*Problem details:*
Where a line of the entries holds the string "activation", copy that line.
*** Opening of Given data ***
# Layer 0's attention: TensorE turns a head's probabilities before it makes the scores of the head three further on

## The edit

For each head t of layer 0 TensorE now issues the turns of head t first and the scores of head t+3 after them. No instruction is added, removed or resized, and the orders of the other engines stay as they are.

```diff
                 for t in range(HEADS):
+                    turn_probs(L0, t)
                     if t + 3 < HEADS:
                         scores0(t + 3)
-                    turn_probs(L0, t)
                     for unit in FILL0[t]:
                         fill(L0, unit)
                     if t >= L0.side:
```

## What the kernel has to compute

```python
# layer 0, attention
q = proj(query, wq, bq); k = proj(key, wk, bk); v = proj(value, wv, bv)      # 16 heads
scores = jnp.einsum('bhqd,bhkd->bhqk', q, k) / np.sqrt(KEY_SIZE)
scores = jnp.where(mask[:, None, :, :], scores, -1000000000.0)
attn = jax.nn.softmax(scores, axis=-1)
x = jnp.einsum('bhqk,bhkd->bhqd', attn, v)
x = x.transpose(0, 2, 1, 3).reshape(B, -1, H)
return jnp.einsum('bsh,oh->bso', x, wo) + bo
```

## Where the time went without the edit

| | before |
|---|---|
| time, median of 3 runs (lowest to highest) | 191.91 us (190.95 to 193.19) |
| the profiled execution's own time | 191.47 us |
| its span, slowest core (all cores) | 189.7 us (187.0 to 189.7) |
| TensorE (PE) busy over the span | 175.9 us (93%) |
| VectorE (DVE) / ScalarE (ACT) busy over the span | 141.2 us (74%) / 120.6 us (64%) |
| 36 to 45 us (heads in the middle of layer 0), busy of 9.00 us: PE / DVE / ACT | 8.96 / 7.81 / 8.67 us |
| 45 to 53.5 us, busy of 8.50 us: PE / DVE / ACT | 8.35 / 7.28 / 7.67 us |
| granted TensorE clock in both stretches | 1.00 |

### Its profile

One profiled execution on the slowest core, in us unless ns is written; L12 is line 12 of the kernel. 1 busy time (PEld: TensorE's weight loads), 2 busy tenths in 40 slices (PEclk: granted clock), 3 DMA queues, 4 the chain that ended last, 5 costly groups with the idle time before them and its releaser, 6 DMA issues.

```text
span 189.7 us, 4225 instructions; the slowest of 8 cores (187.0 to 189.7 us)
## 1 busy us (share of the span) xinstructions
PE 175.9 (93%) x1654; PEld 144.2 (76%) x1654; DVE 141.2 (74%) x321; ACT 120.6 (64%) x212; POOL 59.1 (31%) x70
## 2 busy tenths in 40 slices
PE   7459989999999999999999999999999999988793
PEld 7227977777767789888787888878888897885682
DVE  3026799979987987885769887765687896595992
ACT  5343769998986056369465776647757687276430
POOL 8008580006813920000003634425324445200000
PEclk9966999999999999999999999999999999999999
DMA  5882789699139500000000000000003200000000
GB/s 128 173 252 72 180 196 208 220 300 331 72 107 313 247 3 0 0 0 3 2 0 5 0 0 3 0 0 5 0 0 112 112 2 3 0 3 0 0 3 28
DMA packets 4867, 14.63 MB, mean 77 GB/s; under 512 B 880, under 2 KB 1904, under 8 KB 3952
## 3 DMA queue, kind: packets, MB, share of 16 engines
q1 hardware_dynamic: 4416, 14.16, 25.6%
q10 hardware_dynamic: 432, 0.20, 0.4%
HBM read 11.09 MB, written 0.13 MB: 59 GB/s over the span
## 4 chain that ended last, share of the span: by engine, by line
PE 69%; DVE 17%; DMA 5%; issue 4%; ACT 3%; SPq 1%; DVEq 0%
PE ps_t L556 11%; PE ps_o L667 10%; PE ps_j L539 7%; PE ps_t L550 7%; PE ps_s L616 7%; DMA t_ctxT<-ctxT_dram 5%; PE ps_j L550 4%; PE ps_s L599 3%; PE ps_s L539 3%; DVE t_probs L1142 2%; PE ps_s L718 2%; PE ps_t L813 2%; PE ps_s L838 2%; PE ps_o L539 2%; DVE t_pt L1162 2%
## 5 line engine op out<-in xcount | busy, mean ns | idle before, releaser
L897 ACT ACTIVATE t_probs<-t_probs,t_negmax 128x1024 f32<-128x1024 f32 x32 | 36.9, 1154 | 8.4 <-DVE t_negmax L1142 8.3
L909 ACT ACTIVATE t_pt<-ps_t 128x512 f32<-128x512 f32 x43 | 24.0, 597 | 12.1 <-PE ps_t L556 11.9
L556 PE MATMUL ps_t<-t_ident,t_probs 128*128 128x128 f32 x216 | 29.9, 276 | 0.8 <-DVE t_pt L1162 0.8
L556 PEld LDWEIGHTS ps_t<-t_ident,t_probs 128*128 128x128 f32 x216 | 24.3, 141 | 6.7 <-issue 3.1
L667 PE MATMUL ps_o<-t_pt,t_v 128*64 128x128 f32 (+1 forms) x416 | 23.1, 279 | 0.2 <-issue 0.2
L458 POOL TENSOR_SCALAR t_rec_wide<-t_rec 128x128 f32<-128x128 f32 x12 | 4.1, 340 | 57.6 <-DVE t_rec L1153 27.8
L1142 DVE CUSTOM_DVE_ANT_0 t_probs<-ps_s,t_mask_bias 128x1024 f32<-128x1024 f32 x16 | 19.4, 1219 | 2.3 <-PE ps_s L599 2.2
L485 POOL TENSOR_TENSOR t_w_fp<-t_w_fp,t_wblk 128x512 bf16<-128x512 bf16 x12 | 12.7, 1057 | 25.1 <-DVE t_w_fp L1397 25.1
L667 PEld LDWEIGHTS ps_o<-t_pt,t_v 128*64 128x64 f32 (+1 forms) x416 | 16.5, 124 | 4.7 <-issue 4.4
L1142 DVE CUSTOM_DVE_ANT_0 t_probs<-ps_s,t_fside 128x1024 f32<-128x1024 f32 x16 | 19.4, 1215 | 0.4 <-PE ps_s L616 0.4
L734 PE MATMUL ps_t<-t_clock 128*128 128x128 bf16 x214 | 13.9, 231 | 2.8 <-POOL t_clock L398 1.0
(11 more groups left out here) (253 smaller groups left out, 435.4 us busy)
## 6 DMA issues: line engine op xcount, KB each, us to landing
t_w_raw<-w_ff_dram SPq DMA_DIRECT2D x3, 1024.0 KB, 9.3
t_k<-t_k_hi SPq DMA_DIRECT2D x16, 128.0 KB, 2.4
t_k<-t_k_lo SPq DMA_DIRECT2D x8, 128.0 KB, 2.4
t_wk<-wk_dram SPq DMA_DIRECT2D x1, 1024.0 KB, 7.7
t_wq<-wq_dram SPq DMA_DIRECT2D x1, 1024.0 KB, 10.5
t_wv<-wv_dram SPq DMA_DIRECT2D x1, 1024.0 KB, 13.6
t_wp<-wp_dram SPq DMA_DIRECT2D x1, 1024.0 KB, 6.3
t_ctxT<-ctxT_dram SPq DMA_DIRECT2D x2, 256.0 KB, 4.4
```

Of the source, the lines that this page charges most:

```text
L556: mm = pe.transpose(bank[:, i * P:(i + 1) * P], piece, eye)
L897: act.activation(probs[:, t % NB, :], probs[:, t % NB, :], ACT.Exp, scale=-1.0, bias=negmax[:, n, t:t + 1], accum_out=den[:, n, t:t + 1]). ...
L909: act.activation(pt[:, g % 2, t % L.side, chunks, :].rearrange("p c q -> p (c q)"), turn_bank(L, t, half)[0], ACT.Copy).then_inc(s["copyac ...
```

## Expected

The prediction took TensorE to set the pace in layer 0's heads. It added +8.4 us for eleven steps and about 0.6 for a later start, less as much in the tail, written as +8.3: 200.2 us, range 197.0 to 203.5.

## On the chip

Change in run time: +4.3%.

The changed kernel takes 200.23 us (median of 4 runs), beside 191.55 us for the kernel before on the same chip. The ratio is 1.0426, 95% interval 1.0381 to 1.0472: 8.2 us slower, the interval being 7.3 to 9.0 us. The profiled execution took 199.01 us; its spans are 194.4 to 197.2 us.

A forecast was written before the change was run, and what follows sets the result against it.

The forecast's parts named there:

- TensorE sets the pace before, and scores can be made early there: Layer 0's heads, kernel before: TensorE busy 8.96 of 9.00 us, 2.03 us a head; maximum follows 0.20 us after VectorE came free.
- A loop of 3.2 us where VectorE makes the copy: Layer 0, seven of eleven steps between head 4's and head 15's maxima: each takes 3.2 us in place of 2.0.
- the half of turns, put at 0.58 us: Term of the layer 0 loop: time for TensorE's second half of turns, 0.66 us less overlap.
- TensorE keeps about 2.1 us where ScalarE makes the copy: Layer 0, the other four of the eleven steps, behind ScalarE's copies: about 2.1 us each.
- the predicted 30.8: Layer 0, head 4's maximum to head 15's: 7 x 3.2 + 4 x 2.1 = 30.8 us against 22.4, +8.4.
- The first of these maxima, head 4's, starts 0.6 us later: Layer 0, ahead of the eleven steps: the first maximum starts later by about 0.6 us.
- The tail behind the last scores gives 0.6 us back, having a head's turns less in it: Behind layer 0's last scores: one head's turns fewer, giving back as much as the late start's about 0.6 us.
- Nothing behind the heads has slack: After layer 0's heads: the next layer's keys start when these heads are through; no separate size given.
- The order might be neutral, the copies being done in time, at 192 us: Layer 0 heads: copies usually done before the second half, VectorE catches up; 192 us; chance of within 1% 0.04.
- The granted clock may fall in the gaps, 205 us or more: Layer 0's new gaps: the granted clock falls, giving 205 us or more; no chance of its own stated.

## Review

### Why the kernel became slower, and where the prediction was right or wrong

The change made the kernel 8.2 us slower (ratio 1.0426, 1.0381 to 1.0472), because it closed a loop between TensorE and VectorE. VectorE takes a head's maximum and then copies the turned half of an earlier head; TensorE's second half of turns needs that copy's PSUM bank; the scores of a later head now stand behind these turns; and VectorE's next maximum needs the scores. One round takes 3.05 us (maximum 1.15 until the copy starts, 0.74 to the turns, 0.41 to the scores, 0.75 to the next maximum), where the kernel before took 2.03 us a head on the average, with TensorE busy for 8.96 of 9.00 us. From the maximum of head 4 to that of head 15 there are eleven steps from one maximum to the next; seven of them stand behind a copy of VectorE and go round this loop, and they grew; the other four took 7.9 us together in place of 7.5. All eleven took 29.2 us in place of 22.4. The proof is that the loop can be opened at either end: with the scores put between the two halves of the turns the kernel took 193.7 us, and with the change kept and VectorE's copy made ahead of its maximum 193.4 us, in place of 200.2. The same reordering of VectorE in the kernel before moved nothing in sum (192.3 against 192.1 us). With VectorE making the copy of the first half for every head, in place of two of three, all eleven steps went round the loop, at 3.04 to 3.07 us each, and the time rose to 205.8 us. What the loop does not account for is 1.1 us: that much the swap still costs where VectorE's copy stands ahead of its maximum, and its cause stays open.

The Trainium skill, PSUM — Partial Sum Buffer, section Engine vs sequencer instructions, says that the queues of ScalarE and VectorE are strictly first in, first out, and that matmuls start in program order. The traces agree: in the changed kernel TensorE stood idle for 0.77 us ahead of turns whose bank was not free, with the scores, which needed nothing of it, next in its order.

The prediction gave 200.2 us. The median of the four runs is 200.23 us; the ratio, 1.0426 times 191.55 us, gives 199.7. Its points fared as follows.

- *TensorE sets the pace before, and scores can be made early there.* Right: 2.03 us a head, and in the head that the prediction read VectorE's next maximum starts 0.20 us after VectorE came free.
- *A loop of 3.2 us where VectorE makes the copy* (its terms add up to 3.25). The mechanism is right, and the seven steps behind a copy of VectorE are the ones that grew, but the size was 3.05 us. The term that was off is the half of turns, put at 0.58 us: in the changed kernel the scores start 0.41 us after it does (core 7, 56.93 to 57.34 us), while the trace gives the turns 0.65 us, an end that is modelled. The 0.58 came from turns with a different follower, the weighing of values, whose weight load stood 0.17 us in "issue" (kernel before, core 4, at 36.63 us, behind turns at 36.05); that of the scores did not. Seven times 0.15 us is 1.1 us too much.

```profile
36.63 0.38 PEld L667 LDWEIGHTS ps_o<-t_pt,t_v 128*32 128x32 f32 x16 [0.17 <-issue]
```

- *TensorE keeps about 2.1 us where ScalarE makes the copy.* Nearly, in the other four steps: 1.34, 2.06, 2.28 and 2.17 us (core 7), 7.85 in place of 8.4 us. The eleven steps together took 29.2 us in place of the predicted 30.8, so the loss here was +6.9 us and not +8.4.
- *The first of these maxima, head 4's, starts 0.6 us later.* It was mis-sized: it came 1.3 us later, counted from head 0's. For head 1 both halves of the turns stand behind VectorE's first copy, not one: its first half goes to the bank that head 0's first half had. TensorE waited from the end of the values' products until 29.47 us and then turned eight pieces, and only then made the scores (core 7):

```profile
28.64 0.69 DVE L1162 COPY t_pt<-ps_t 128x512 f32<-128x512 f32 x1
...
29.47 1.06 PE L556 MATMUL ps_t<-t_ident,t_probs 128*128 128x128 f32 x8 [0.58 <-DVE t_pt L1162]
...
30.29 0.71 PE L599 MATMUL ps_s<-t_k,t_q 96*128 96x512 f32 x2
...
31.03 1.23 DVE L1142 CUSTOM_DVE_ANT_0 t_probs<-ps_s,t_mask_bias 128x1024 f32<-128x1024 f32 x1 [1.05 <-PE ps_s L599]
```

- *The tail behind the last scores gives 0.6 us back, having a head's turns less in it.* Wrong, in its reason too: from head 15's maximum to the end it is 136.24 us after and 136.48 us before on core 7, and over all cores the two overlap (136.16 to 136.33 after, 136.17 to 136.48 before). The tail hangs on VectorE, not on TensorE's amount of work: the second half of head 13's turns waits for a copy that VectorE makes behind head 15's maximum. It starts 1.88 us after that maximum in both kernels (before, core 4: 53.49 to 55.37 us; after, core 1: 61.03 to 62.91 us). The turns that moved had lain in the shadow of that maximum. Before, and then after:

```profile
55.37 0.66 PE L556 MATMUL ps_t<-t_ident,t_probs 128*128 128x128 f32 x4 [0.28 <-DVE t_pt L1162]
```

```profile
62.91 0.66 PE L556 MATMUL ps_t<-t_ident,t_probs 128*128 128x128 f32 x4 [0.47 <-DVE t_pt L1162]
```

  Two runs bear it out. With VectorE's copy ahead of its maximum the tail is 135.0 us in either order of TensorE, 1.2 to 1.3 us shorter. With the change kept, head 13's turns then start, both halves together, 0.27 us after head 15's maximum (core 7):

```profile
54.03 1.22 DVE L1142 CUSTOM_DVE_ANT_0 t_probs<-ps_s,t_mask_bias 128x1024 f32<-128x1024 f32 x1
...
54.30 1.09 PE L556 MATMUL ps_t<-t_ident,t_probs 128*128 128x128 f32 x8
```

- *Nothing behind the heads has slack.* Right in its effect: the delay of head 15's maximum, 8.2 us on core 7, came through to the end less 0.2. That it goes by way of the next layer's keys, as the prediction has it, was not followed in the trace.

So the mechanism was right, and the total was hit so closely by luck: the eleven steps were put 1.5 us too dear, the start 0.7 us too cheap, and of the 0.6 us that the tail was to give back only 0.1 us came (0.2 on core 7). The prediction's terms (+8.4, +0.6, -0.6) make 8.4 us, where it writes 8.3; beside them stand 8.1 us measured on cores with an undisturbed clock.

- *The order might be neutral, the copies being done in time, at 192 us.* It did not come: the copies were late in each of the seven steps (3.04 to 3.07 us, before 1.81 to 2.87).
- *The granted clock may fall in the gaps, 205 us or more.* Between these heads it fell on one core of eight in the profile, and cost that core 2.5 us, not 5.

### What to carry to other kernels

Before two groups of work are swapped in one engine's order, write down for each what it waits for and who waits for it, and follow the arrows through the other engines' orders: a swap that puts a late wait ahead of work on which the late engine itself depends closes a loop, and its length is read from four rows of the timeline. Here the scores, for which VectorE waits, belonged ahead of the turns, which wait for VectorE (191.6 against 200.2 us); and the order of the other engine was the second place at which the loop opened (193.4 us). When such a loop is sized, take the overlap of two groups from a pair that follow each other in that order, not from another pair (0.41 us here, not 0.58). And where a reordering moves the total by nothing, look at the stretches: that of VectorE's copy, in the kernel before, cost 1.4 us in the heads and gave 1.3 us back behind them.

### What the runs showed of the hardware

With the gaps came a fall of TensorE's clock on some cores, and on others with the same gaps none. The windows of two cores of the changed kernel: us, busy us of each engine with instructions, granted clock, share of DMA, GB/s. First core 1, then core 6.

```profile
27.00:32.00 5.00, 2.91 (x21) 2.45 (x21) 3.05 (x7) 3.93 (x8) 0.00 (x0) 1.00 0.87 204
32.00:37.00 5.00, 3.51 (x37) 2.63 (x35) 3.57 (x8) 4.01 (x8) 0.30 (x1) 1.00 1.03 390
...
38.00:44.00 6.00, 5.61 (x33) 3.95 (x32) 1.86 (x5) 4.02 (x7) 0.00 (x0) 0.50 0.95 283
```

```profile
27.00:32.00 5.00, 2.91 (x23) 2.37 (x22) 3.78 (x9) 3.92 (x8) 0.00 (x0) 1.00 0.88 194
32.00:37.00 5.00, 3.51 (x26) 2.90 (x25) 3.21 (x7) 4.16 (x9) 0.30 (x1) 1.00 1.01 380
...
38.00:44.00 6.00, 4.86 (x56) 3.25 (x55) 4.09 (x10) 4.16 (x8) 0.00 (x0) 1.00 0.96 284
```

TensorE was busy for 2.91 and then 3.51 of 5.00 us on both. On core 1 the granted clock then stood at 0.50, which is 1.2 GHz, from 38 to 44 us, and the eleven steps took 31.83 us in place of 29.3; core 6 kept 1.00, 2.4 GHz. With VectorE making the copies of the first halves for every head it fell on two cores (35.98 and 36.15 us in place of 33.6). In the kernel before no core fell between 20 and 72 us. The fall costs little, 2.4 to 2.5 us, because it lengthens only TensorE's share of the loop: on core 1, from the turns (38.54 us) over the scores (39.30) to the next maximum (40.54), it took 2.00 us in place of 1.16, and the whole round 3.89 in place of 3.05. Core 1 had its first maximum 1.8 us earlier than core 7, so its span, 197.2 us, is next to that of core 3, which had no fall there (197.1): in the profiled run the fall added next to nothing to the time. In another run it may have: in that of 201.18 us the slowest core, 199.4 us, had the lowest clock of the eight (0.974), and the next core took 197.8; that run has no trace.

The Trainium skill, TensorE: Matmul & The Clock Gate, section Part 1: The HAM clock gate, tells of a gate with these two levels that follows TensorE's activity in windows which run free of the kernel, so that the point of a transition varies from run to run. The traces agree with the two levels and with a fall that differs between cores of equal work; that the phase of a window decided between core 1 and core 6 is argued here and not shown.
*** Close of Given data ***
*Written answer:*
L897: act.activation(probs[:, t % NB, :], probs[:, t % NB, :], ACT.Exp, scale=-1.0, bias=negmax[:, n, t:t + 1], accum_out=den[:, n, t:t + 1]). ...
L909: act.activation(pt[:, g % 2, t % L.side, chunks, :].rearrange("p c q -> p (c q)"), turn_bank(L, t, half)[0], ACT.Copy).then_inc(s["copyac ...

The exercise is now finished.